Je suis là pour recevoir vos commentaires et critique dans le but de m'améliorer donc allez-y dites moi tous ce que vous pensez
Bonne soirée

Chapitre 1

Le téléphone sonne. Je ne vais pas répondre. Ça doit encore être mon ex-femme qui veut me soutirer un peu plus d’argent. Et puis, la journée a été longue. Si seulement je pouvais quitter ce boulot de merde ! Passer ses journées dans un taxi, à conduire des personnes qui ne sont même pas capable de lancer un bonjour la plupart du temps ! C’est ça qu’on appelle une vie ? Même pas 40 ans et mon dos est déjà en miettes. Et ça c’est sans parler des étudiants qui dégueulent dans la voiture après une soirée un peu trop arrosés, des mamies qui m’assomment de détails plus inintéressants les uns que les autres sur leur tarte aux pommes qui a brulé ou le nombre de marches beaucoup trop élevé pour monter à leur appartement, des hommes d’affaires avec leurs beaux costumes à 3 000 euros pièces qui gueulent dans leur téléphone. Tout ça pour quoi ? un salaire de misère qui me permet à peine de payer le loyer de mon deux pièces minables.
Dring ! Dring ! Dring !
La sonnerie m’arrache de mes pensées. C’est bizarre. Normalement elle n’insiste pas. Après tout c’est peut-être pas elle.
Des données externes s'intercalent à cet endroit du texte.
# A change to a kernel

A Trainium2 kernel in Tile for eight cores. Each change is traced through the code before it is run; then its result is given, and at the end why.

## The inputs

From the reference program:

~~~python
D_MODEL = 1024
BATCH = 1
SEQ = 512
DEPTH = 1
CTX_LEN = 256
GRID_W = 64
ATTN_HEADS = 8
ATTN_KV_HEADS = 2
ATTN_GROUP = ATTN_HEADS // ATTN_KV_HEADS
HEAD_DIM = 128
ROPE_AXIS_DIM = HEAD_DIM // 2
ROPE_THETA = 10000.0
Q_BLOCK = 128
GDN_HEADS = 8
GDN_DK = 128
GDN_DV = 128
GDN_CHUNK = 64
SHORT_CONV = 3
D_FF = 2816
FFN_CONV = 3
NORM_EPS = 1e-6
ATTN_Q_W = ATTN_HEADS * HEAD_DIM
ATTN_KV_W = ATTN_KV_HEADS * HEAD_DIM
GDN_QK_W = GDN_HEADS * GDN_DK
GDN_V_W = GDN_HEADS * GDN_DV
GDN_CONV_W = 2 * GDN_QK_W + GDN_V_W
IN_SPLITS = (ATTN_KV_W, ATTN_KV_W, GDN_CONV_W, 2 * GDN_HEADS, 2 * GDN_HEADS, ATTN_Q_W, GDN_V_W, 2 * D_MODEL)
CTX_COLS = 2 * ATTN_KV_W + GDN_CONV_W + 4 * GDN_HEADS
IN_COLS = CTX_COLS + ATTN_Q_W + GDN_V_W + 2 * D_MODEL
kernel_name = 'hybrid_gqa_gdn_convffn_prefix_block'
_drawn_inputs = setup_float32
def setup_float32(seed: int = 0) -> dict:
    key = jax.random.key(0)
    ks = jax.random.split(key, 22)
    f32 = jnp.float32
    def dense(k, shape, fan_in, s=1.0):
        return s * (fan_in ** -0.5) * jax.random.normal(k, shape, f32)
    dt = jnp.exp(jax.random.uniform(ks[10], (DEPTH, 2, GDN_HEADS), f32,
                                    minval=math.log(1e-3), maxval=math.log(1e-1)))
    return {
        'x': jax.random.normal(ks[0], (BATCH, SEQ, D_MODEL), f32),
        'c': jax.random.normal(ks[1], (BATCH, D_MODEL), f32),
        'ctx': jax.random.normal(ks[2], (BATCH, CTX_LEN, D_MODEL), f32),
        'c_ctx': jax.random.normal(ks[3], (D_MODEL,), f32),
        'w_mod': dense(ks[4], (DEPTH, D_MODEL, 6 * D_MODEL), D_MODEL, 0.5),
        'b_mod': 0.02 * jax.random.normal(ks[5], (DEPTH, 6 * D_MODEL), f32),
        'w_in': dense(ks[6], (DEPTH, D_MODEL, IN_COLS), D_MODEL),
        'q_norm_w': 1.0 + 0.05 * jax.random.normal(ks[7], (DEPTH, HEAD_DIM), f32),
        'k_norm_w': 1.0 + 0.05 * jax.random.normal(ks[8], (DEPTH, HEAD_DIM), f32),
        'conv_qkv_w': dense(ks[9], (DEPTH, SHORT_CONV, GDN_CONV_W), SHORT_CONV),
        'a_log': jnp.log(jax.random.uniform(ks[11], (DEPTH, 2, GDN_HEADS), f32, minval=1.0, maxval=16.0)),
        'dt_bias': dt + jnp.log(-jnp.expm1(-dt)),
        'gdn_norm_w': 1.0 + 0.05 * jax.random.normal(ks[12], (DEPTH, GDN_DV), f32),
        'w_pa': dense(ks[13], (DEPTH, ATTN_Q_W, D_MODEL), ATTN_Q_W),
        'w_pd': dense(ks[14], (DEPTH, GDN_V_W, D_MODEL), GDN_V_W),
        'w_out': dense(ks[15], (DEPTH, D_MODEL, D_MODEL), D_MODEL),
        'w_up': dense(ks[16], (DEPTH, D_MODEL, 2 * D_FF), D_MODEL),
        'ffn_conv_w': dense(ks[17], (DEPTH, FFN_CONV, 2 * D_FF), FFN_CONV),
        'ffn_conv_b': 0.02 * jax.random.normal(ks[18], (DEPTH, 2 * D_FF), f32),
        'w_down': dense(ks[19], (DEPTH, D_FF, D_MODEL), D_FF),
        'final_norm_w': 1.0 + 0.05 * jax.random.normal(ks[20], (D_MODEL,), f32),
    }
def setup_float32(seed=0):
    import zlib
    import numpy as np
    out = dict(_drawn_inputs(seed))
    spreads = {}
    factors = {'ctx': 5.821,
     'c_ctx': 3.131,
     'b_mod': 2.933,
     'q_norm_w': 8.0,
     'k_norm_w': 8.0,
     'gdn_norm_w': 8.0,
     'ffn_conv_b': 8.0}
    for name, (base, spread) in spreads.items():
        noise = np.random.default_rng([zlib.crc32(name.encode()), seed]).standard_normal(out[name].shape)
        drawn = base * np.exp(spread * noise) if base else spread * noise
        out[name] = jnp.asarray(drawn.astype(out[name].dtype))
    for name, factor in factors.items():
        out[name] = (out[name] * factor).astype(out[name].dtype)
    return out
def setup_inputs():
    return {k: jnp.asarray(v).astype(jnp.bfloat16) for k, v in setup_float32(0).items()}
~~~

Qui d’autres pourrait m’appeler ? depuis ces deux dernières années on ne peut pas dire que beaucoup de monde se rappelle de mon existence …
Dring ! Dring ! Dring !
Et merde ! Ce bruit strident me vrille la tête. Je me lève pesamment et me dirige vers le téléphone tout en pestant. A coup sûr c’est un faux numéro.
Je décroche le téléphone et j’aboie : « allo ! »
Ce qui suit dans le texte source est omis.